Não vivo de poesia, vivo a poesia.

quinta-feira, 27 de junho de 2013

Versos a Corina - VI

No delírio
De te amar — olvidei as lutas e o martírio;
Eras tu. Eu só quis, numa ventura calma,
Sentir e ver o amor através de uma alma;
De outras belezas vãs não valeu o esplendor,
A beleza eras tu: — tinhas a alma e o amor.
Pelicano do amor, dilacerei meu peito,
E com meu próprio sangue os filhos meus aleito;
Meus filhos: o desejo, a quimera, a esperança;
Por eles reparti minh'alma.
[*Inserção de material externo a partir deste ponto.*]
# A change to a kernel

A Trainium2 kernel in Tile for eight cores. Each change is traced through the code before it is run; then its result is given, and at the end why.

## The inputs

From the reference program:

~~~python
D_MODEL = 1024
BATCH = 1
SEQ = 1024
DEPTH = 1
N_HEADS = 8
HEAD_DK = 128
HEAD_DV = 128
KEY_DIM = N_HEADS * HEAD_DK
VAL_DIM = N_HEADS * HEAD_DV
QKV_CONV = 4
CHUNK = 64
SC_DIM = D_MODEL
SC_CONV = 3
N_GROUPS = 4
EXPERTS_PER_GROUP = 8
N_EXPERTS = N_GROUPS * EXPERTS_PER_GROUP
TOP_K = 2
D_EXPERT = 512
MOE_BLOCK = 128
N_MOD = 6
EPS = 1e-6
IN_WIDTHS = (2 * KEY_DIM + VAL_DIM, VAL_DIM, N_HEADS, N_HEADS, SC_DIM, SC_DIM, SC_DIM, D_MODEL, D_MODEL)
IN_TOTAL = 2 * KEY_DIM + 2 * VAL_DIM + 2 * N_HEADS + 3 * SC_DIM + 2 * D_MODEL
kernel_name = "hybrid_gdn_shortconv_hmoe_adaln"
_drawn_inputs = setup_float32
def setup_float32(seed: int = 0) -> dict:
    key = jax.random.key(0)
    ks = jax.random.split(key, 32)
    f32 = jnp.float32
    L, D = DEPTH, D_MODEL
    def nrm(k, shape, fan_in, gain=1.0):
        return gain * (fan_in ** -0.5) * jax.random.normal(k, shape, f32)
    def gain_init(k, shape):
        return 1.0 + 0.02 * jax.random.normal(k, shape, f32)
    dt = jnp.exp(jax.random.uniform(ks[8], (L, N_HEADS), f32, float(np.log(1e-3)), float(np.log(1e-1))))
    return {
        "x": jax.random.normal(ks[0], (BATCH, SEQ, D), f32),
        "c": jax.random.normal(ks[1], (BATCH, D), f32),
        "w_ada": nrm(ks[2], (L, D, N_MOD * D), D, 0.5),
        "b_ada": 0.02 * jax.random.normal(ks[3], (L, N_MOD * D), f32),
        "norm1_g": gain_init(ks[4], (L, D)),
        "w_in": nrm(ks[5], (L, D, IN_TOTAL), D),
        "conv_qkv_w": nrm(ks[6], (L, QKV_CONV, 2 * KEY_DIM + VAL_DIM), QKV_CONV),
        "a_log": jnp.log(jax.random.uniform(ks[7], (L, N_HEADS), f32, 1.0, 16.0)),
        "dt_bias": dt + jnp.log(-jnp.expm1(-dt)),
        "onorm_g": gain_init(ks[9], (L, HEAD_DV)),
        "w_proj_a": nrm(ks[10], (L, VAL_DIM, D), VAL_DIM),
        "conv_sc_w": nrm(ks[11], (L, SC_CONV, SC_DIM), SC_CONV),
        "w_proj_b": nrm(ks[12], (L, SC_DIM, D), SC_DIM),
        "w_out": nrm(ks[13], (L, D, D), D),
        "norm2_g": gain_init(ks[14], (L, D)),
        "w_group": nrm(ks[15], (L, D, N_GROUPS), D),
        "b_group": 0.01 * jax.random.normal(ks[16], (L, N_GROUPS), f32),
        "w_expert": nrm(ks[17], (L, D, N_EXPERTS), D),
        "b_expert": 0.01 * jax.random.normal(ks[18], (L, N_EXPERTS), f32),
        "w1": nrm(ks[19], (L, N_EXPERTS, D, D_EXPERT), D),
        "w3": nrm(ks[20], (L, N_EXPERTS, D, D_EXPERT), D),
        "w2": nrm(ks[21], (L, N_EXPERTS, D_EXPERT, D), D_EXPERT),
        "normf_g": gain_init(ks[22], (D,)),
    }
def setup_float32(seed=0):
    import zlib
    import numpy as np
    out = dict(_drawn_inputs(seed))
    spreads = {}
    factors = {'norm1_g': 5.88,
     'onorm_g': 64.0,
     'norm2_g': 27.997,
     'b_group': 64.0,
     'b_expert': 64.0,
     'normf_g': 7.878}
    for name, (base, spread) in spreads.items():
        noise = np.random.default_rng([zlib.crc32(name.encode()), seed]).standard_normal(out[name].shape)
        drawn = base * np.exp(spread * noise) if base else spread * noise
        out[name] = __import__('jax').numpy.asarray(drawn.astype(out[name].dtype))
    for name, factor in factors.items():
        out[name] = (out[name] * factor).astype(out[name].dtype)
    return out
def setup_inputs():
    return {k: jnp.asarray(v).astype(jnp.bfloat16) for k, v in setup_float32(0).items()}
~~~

Na provança
Ele não fraqueou, antes surgiu mais forte;
É que eu pus neste amor, neste último transporte,
Tudo o que vivifica a minha juventude:
O culto da verdade e o culto da virtude,
A vênia do passado e a ambição do futuro,
O que há de grande e belo, o que há de nobre e puro.
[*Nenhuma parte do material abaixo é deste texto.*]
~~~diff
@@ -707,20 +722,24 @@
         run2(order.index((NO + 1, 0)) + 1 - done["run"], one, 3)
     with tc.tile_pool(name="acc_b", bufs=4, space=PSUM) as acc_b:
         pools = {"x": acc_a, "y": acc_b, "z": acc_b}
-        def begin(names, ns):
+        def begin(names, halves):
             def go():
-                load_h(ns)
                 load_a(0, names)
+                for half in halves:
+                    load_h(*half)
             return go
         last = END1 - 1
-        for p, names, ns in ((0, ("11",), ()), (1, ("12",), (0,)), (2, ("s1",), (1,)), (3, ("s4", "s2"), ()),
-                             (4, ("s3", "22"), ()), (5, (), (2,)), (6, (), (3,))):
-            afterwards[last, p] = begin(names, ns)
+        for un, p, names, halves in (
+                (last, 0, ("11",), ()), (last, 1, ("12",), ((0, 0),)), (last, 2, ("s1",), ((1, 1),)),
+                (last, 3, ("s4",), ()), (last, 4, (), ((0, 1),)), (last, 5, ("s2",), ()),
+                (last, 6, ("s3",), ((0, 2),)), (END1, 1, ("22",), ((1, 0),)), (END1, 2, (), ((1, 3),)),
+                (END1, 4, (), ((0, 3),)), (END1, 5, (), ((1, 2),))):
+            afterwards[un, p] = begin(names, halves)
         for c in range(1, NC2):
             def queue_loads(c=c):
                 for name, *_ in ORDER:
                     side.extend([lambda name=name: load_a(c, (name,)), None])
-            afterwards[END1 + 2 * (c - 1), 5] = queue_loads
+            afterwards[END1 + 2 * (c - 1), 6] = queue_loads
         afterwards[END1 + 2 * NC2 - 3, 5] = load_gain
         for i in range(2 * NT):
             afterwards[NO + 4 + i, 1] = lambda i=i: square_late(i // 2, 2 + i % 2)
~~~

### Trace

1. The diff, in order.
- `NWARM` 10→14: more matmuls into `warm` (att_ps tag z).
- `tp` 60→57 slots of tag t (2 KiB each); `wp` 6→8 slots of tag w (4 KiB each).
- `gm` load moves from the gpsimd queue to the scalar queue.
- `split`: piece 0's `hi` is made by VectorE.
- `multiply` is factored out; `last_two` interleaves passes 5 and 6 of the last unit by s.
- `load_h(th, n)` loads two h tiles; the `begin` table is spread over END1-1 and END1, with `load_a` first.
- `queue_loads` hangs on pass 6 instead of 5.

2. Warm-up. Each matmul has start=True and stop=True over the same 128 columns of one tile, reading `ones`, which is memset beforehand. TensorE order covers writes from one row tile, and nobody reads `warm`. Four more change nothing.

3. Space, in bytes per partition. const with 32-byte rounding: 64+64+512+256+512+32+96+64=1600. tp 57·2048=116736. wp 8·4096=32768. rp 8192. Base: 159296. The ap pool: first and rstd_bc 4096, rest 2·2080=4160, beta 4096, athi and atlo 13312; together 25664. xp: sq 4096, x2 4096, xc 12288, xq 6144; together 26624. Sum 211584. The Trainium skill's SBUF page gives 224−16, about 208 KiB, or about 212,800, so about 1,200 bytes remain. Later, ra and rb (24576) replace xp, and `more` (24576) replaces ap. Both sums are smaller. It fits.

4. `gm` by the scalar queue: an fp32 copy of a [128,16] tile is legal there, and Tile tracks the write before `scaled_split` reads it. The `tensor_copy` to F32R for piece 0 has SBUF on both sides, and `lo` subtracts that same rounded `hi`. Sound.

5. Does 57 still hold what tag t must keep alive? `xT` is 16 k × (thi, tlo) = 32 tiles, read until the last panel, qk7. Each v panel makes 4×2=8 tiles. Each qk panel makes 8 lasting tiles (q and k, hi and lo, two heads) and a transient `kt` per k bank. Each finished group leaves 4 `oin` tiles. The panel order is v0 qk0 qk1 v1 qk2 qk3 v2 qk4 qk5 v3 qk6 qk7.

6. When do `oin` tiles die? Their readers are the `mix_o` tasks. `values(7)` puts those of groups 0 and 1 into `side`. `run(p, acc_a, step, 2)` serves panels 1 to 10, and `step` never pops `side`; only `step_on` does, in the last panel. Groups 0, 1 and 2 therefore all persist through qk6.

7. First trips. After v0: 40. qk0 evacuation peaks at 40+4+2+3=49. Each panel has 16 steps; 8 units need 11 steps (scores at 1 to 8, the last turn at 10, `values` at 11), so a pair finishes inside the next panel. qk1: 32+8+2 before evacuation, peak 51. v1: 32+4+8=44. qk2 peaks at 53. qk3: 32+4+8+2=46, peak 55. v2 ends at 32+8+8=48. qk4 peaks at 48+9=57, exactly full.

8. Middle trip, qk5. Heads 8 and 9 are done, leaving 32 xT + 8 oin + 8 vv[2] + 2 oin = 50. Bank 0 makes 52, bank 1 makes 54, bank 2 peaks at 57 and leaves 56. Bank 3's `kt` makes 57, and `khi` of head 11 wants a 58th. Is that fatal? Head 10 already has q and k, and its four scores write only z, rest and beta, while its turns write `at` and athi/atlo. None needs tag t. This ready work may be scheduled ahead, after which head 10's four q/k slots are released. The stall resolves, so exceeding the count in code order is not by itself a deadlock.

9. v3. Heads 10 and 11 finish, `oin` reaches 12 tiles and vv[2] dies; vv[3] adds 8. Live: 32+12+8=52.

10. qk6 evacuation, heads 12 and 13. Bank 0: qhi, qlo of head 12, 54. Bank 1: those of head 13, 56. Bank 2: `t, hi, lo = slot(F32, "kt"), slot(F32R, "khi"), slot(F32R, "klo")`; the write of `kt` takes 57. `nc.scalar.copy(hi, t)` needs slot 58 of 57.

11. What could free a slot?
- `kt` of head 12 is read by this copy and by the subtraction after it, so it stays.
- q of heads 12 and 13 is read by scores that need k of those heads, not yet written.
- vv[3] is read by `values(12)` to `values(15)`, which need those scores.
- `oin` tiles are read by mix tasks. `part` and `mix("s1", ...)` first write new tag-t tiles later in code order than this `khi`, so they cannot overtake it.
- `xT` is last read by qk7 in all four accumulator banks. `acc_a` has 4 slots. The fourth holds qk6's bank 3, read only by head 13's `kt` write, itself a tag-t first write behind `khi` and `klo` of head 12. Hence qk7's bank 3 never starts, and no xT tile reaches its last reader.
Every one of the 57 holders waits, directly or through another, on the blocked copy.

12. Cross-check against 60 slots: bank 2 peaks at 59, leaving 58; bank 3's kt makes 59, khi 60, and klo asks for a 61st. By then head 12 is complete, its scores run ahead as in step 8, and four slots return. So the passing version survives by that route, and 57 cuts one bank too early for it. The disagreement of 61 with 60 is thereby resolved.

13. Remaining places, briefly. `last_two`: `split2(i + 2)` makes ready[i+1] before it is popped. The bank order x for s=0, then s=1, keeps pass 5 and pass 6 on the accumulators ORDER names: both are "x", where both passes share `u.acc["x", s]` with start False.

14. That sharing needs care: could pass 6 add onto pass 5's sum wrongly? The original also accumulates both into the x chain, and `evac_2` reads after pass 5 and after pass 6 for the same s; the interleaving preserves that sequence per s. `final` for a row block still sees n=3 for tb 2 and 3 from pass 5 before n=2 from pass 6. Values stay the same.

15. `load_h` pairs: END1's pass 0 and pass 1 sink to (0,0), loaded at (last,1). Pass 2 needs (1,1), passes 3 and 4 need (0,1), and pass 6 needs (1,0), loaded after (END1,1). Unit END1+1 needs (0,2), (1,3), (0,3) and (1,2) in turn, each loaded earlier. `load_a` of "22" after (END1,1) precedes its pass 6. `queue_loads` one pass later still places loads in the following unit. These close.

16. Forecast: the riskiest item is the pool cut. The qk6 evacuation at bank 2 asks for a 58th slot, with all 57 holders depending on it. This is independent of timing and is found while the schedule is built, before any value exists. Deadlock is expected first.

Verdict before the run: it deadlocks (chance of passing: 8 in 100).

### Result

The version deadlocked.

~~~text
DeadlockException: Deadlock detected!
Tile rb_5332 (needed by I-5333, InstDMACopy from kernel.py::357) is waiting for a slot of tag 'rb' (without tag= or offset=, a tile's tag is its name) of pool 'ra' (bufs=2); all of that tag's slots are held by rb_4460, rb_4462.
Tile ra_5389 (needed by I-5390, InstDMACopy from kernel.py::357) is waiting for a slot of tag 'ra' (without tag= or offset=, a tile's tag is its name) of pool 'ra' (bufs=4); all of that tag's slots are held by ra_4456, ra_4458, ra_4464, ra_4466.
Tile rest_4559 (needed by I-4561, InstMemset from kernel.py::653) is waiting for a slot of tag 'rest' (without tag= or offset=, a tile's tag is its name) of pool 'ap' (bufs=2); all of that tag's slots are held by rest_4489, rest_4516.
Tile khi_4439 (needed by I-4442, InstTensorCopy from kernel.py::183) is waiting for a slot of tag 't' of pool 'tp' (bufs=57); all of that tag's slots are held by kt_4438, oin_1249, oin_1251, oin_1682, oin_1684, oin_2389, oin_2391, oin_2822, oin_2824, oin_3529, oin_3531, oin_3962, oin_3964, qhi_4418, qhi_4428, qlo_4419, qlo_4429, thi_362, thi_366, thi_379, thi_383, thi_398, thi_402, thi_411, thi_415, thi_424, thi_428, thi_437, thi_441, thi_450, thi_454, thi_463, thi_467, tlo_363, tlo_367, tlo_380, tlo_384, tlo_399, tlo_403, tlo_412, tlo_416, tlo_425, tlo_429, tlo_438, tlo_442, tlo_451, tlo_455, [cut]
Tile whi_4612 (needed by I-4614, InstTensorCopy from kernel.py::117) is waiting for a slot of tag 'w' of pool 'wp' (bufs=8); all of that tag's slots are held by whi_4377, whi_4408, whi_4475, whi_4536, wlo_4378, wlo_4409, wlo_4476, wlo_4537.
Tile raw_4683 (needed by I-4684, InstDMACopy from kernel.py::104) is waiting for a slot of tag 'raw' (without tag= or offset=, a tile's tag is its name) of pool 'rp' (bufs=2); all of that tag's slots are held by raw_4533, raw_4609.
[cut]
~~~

Deste profundo amor, doce e amada Corina,
Acorda-te a lembrança um eco de aflição?
Minh'alma pena e chora à dor que a desatina:
Sente tua alma acaso a mesma comoção?

Em vão! Contrário a amor é nada o esforço humano,
É nada o vasto espaço, é nada o vasto oceano!

Vou, sequioso espírito,
Cobrando novo alento,
N'asa veloz do vento
Correr de mar em mar;
Posso, fugindo ao cárcere,
Que à terra me tem preso,
Em novo ardor aceso,
Voar, voar, voar!

Então, se à hora lânguida
Da tarde que declina,
Do arbusto da colina
Beijando a folha e a flor,
A brisa melancólica
Levar-te entre perfumes
Uns tímidos queixumes
Ecos de mágoa e dor;

Então, se o arroio tímido
Que passa e que murmura
À sombra da espessura
Dos verdes salgueirais,
Mandar-te entre os murmúrios
Que solta nos seus giros,
Uns como que suspiros
De amor, uns ternos ais;

Então, se no silêncio
Da noite adormecida,
Sentires — mal dormida —
Em sonho ou em visão,
Um beijo em tuas pálpebras,
Um nome aos teus ouvidos,
E ao som de uns ais partidos
Pulsar teu coração;

Da mágoa que consome
O meu amor venceu;
Não tremas: — é teu nome,
Não fujas — que sou eu!

Poesia, Crisálidas, 1864. Machado de Assis.